Like many things in life, there are governing principles that help you understand the how and why of all the moving pieces that at first are just baffling. But, if it is, understand that government exists principally for those who have jobs and political positions within those entities and that the term ‘Public Servant’ largely no longer applies, then things start to make sense. It must be said that many people working in Franklin County government want to believe they are real Public Servants and work hard in their vital roles. But they are sucked up, like so much dust in a whirlwind into a system that promotes internal loyalty to each other –even more than to their constituents- and onto a path that can lead to higher levels of comfort and security, not available to the majority of the citizens who live here.

Strong words. Let me put some meat on the bone so you can decide if my assertions are nothing more than hyperbole:

  1. Weems Hospital. The definition of a hospital is:

    • “An institution which is managed, staffed and equipped for providing healthcare services, including inpatient care, surgery, emergent, and urgent care, and has facilities for the diagnosis and treatment of disease.”

    • Weems provides basic emergency services utilizing a contracted Emergency Medical company that also acts on occasion as the hospitalist. Most of these Doctors, if not all are just General Practitioners, not Emergency Medical specialists. Weems performs no regular surgery, has no specialists like a Radiologist on staff or providers for any other services expected at real hospitals. Weems loses millions of operating dollars a year and depends on sales tax money and many, many undependable grants to fill in their extensive financial gaps, while still providing only minimal services to patients. That economic fact that has not changed in the past year is that high-priced Alliant consulting has been involved. We believe your chances of dying at Weems under many life- threatening scenarios are much greater than at other full-service hospitals.

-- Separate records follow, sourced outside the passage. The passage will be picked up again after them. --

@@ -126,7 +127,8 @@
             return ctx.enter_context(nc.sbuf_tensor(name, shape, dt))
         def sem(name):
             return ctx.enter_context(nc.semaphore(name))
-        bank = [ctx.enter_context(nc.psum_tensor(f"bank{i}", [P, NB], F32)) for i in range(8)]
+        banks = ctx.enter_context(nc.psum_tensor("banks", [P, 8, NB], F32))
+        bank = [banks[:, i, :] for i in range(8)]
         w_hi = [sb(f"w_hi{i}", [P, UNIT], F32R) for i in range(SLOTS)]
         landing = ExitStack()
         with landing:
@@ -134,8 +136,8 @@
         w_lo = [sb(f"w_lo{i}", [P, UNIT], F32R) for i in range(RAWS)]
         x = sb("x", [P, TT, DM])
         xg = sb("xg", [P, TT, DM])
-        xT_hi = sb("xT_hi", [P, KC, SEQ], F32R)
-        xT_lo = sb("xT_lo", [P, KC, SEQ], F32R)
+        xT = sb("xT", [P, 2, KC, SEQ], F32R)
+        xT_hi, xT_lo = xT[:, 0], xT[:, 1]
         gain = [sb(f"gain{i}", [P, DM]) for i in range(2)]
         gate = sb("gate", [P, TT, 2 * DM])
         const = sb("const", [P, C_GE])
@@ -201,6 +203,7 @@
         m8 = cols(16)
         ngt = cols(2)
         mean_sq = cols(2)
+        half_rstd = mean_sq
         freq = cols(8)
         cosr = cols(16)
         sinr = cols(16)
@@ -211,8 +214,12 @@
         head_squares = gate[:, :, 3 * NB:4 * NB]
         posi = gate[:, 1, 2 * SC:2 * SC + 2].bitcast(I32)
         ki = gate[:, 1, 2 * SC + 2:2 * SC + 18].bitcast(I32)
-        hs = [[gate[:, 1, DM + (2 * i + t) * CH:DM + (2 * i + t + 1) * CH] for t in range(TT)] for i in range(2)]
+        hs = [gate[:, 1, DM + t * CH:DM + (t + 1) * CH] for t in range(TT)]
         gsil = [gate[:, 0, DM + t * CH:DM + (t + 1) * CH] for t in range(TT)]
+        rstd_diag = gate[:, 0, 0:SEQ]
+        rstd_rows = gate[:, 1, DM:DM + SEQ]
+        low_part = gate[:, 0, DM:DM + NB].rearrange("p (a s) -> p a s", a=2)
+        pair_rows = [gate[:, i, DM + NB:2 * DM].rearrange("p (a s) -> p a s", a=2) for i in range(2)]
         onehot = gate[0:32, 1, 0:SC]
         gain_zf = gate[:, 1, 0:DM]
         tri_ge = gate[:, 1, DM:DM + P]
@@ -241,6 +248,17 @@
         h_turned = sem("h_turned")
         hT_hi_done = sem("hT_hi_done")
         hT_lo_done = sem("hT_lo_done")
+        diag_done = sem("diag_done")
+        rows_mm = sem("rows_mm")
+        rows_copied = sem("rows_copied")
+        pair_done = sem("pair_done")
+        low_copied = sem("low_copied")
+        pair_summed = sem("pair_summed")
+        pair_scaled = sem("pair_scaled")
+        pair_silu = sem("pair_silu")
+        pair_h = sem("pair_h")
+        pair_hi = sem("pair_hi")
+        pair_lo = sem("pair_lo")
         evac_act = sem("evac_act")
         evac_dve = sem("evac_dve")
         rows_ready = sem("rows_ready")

    • Why does it exist then? Weems averages less than one inpatient per day, by their own statistics. The facility has become a very expensive county jobs program for well over a hundred people. Commissioners have traded a jobs program vs. better healthcare and positive outcomes in Franklin County. Don’t let them fool you on that point and the even bigger lie that a long-promised new hospital will turn anything around. That will just cost more.

  2. County Pay

    • The average county employee received a 10-20 percent raise this year on average with built-in increases coming next year and the year after to reach “parity” with other similar counties. At least that’s the story. Franklin County employees, especially Constitutionals are in some cases, overstaffed and overpaid for the number of hours worked and the benefits packages they receive. Plus, for many, their jobs are essentially lifetime employment.

    • It’s great if you can get it, but what have we done? Everyone can’t work for the county or the similarly highly paid failing school system. The average pay of a County employee is well over $40,000 a year, plus a benefits package equal to another $10-$15 thousand a year on top of that. In a supposedly poor county

  3. Transparency:

    • This is the drum that the CCFC bangs loudly and continually. Three of our Commissioners strongly frustrate Open Government. Frankly, I believe they should call their Public Engagement Policy the ‘Allan Feifer Disengagement Policy’ instead since it was designed to effectively silence appropriate public discourse. The county commission often pursues anti-constituent policies and decisions that don’t make sense or may even have a whiff of corruption. Yet now, hardly anyone speaks at county commission meetings. Compare and contrast that to Gulf and Wakulla counties that frequently have 10-20 speakers during their Public Comments section of a meeting vs. the typical 0-3 at ours. This Franklin County's Public Engagement policy stinks and all of us are losing out when the county conducts business with minimal citizen input or oversight. It is evident that the Florida Attorney General’s policy on public access is not being followed here, at least in spirit.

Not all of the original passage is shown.